Dataset records —
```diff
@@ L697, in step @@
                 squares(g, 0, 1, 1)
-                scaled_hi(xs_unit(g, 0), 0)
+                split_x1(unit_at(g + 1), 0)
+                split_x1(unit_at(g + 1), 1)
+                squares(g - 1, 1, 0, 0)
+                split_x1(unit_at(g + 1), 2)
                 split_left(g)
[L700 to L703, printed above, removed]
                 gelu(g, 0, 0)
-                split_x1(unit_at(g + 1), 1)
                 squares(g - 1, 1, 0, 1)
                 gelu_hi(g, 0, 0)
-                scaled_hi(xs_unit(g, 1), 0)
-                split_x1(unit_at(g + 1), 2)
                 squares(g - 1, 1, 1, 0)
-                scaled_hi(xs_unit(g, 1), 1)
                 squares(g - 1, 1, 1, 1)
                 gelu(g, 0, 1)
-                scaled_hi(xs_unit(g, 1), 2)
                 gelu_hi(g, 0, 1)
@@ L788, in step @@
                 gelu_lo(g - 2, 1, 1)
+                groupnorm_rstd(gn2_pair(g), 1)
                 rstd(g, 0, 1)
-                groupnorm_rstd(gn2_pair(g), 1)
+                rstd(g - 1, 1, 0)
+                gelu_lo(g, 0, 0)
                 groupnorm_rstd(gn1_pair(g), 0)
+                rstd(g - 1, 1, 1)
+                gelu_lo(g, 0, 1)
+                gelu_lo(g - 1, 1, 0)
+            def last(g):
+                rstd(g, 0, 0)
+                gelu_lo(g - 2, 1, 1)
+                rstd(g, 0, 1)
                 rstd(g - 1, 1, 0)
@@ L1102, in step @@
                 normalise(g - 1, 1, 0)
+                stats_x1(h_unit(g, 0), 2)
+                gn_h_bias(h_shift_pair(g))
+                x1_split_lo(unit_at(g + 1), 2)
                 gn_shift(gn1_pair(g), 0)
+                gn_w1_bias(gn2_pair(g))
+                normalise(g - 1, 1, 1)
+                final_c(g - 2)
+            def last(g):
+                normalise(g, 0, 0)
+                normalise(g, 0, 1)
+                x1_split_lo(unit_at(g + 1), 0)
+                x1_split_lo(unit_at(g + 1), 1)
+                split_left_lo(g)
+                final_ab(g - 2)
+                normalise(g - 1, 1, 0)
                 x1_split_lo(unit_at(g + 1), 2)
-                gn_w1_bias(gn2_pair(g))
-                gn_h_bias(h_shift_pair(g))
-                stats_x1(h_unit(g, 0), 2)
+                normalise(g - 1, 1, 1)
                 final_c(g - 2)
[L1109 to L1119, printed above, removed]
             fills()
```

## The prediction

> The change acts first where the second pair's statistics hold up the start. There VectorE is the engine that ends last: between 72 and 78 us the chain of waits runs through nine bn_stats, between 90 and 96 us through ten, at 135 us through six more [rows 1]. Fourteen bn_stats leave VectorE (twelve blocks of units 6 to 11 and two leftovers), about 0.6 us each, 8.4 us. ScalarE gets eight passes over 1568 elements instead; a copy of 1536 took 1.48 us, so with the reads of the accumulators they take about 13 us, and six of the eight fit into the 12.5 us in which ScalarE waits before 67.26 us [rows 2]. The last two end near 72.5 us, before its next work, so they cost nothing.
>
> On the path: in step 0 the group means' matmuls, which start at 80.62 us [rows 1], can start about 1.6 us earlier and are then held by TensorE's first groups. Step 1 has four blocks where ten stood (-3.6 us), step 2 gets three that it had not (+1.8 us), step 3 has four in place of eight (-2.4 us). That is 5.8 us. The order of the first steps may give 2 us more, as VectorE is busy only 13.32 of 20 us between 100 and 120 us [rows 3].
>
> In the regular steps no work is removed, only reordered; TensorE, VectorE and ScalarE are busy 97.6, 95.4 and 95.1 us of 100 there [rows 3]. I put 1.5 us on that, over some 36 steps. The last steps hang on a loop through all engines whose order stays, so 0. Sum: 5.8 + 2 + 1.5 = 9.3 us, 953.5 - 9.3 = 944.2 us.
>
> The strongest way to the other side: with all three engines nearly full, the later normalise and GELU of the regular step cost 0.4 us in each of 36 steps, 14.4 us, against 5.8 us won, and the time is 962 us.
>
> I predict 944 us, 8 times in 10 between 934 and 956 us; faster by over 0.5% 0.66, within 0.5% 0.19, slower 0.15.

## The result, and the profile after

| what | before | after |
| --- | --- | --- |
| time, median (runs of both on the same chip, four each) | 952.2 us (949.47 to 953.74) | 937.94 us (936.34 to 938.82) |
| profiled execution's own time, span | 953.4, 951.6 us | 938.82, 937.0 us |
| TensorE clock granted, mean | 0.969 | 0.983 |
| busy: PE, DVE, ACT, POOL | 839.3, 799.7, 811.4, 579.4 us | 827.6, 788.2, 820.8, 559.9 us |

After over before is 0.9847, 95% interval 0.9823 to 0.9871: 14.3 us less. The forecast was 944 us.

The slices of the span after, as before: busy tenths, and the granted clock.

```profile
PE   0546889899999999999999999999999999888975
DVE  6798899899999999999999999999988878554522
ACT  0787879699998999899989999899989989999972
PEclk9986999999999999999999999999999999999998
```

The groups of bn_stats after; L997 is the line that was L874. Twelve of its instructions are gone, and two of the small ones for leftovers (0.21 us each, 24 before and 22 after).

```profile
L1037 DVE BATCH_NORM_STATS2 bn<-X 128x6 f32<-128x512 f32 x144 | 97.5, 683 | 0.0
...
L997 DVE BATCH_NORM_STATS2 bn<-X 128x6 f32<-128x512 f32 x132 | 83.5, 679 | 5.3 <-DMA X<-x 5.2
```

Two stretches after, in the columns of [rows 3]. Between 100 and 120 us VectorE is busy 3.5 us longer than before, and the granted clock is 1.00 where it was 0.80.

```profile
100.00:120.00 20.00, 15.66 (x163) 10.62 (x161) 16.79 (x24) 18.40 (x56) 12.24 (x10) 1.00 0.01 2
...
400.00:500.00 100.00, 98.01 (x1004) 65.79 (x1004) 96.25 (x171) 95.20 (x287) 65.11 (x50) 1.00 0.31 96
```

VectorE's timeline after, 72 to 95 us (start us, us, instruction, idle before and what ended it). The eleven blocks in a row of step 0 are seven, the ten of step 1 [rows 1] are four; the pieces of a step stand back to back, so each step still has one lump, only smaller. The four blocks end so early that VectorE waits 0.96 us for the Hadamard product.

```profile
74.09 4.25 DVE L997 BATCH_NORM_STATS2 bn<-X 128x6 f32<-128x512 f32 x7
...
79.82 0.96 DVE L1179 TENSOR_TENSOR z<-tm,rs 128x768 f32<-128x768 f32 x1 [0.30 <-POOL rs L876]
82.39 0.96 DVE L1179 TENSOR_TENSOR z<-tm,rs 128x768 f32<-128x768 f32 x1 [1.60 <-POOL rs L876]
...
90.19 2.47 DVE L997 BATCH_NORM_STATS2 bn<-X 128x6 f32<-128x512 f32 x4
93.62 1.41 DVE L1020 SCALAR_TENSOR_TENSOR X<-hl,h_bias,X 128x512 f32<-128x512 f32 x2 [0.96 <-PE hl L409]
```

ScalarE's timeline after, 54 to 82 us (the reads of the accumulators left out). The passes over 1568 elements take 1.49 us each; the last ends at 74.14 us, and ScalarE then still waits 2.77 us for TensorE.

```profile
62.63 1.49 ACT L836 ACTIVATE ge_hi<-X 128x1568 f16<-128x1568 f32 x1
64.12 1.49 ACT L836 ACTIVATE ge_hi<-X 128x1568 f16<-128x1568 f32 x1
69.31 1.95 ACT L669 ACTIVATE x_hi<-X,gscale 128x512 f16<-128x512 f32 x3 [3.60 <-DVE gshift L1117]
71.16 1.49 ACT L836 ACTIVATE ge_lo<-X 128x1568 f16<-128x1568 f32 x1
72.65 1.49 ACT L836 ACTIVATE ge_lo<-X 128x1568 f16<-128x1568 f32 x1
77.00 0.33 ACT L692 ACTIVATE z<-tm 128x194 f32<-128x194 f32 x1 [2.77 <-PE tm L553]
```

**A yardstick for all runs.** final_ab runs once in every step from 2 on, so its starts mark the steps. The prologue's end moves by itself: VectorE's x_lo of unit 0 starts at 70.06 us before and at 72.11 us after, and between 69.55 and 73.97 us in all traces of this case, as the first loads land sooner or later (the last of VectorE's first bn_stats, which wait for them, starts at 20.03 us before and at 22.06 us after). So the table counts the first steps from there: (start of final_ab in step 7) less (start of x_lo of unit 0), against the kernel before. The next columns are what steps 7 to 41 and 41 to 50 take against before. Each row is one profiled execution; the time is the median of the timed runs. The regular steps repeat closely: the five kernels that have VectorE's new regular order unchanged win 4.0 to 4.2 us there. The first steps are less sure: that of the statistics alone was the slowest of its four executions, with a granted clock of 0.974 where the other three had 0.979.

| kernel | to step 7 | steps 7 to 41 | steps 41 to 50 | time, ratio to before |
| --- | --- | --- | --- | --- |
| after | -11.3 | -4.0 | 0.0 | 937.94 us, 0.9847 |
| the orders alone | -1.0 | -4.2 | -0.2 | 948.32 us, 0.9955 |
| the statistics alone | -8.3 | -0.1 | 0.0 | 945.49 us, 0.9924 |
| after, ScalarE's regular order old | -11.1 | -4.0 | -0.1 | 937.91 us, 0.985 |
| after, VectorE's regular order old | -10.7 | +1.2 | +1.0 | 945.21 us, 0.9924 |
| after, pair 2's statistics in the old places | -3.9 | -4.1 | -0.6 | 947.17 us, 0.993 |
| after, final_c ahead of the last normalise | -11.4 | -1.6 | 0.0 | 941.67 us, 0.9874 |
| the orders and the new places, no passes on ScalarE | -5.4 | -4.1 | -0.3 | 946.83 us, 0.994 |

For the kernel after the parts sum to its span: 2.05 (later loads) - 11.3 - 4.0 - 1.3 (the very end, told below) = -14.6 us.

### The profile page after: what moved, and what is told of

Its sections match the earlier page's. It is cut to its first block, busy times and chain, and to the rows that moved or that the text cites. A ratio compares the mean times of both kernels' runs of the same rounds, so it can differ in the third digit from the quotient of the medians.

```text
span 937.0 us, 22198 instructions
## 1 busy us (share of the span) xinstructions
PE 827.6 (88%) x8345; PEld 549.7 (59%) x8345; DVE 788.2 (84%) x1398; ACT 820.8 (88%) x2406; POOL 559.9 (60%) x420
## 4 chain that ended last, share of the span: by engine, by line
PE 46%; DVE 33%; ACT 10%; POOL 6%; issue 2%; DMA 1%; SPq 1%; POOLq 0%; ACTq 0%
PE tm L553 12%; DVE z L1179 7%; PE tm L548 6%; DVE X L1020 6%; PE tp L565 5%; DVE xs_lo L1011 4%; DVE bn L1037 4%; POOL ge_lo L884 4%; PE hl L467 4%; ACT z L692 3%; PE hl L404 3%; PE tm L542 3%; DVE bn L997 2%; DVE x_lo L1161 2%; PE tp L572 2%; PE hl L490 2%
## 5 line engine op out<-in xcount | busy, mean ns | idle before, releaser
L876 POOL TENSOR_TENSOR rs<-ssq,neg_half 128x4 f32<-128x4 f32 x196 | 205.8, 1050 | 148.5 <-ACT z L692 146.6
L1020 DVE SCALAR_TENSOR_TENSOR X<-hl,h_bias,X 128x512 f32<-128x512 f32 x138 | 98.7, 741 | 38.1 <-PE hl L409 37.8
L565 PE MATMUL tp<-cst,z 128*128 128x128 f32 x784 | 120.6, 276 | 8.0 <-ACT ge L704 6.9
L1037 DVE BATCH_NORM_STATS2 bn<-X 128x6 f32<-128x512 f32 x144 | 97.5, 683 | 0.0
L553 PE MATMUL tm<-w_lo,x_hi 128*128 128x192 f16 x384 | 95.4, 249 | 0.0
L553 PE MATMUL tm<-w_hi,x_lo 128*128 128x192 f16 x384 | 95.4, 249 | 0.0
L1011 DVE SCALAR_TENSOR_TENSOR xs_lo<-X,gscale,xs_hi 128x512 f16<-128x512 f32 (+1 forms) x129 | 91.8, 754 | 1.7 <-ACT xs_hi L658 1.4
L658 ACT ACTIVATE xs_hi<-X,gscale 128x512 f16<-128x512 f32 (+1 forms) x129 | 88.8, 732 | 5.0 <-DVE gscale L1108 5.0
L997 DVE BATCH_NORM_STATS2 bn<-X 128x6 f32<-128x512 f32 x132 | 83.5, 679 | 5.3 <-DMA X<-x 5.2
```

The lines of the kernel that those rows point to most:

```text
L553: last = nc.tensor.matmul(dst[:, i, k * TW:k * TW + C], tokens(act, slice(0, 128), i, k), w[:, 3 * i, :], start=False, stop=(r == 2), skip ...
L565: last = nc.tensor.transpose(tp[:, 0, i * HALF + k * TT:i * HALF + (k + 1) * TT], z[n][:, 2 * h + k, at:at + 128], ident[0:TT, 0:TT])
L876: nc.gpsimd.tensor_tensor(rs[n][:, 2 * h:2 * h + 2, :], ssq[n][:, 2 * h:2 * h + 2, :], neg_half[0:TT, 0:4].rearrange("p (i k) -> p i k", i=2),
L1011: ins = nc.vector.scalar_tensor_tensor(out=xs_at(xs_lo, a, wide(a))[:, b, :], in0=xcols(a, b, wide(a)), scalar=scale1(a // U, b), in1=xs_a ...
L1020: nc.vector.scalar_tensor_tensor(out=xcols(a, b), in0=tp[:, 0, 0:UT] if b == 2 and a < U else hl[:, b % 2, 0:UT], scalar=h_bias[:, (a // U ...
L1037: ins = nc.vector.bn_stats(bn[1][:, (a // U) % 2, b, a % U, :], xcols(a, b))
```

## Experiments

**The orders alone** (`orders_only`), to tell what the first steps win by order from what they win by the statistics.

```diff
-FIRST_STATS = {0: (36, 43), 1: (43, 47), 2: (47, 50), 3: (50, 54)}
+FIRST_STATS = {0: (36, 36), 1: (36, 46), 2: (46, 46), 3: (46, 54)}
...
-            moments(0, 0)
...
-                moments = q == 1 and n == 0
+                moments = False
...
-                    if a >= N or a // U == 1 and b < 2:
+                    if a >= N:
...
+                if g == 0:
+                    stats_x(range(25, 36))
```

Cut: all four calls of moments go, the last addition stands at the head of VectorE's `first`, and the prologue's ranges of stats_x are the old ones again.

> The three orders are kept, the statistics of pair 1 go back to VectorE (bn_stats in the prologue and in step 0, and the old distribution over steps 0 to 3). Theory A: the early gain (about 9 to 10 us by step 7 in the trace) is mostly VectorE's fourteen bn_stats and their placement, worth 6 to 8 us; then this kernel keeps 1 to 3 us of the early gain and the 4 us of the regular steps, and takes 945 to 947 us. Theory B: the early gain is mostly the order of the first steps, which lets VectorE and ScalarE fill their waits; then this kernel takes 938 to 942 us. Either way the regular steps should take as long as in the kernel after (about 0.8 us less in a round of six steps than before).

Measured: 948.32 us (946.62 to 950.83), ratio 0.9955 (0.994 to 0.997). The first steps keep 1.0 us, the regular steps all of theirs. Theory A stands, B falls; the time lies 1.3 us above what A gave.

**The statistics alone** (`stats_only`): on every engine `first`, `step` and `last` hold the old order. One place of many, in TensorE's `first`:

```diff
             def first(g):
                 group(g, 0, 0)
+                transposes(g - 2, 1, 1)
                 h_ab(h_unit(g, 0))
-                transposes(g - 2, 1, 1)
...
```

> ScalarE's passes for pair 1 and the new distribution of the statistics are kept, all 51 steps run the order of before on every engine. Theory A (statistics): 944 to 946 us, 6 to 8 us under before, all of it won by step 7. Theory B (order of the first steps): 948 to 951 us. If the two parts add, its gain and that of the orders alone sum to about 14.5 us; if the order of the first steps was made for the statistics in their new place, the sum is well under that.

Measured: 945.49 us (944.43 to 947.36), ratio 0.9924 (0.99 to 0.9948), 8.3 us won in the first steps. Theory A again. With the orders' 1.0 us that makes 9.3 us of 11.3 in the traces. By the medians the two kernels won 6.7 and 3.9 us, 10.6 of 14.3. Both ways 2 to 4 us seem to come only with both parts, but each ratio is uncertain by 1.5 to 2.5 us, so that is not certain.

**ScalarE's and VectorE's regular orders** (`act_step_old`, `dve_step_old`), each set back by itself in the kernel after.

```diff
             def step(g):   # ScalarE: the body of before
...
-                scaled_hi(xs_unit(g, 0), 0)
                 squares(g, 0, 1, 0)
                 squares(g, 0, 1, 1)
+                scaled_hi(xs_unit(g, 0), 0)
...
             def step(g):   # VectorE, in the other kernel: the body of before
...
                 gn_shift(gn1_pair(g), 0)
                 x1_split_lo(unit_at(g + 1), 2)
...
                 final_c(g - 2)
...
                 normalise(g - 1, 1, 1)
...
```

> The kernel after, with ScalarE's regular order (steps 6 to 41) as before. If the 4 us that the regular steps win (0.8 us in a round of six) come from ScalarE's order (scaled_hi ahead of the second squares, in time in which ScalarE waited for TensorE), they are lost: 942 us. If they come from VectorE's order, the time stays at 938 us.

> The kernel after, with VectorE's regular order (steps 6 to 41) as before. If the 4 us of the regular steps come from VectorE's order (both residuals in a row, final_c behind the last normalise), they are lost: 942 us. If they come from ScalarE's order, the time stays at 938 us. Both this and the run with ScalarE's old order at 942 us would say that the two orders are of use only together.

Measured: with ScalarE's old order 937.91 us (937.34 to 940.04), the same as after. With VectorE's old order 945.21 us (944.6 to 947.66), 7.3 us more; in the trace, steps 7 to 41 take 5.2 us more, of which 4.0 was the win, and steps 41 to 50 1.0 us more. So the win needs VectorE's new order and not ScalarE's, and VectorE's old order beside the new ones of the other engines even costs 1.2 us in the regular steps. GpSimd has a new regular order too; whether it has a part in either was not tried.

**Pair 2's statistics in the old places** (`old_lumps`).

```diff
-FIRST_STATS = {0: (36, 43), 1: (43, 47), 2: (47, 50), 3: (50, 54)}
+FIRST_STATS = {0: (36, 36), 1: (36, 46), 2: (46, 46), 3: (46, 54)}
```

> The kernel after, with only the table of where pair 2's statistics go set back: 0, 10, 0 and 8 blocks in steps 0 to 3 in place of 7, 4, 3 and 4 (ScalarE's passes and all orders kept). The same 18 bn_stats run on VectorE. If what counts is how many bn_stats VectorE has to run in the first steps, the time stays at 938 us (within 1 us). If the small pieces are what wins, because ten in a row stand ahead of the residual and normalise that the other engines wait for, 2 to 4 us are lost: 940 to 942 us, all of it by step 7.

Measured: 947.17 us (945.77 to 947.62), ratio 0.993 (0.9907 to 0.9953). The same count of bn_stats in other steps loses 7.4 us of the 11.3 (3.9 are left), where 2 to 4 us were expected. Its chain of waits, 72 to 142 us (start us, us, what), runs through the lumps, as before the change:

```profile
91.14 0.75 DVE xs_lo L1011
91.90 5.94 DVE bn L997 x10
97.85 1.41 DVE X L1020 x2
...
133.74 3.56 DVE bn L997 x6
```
---
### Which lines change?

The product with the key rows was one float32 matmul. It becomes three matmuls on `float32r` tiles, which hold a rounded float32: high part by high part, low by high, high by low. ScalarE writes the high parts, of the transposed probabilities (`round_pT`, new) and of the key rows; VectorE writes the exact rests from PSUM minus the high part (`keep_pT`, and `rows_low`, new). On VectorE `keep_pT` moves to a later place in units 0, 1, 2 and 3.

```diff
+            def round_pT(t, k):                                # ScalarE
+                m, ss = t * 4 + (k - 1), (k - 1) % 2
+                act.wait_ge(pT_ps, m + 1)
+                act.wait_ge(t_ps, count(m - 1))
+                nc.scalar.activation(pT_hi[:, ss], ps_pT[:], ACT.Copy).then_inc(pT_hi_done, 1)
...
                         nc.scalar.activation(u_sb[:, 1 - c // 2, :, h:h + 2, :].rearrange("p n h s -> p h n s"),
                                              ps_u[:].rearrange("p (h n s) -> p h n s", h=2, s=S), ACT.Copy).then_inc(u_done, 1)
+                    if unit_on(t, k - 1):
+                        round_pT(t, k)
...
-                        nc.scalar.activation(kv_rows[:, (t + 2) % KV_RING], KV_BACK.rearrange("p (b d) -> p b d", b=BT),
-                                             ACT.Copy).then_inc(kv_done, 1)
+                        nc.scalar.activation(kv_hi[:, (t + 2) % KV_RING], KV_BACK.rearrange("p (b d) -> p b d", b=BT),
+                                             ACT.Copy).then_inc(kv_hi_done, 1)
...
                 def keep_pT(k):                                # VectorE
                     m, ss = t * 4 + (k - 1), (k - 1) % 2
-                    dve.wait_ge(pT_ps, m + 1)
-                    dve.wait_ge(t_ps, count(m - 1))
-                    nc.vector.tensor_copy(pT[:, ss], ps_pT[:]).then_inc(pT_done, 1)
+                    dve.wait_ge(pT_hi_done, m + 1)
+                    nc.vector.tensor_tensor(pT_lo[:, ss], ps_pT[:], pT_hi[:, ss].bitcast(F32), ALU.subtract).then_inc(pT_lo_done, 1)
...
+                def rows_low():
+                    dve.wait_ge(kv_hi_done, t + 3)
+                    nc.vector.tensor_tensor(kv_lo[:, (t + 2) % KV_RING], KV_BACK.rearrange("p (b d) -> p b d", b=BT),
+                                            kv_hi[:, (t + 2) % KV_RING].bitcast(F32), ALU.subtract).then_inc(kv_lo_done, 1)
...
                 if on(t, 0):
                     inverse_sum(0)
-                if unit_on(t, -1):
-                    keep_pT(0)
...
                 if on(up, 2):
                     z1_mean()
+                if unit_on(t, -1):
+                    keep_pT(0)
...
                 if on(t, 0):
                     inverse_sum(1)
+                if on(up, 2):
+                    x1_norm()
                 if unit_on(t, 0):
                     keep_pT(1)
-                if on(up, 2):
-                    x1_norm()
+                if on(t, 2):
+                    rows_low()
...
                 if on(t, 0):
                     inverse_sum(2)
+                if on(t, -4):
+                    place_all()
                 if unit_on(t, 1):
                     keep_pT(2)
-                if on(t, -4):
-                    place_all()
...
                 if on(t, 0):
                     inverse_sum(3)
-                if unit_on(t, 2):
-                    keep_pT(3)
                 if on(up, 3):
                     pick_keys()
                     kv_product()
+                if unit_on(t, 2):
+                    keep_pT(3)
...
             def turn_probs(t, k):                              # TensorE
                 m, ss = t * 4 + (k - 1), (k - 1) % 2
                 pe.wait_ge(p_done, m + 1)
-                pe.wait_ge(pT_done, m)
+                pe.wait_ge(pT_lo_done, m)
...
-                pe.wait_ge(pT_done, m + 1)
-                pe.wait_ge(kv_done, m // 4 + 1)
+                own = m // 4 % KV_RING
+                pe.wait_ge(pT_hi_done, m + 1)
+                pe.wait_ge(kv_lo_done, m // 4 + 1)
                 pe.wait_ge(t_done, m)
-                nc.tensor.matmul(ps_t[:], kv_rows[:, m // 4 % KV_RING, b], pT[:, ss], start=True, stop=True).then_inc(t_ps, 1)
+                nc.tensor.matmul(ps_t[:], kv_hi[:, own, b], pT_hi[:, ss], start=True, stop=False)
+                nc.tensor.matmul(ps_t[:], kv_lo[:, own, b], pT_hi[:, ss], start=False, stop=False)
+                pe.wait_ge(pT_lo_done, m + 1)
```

What is expected —
Please give again the lines above between the line holding "us, 0.993 |" and the line holding "us, 0.994 |", inclusive, exactly as they are and with nothing added.

Written answer —
| after, pair 2's statistics in the old places | -3.9 | -4.1 | -0.6 | 947.17 us, 0.993 |
| after, final_c ahead of the last normalise | -11.4 | -1.6 | 0.0 | 941.67 us, 0.9874 |
| the orders and the new places, no passes on ScalarE | -5.4 | -4.1 | -0.3 | 946.83 us, 0.994 |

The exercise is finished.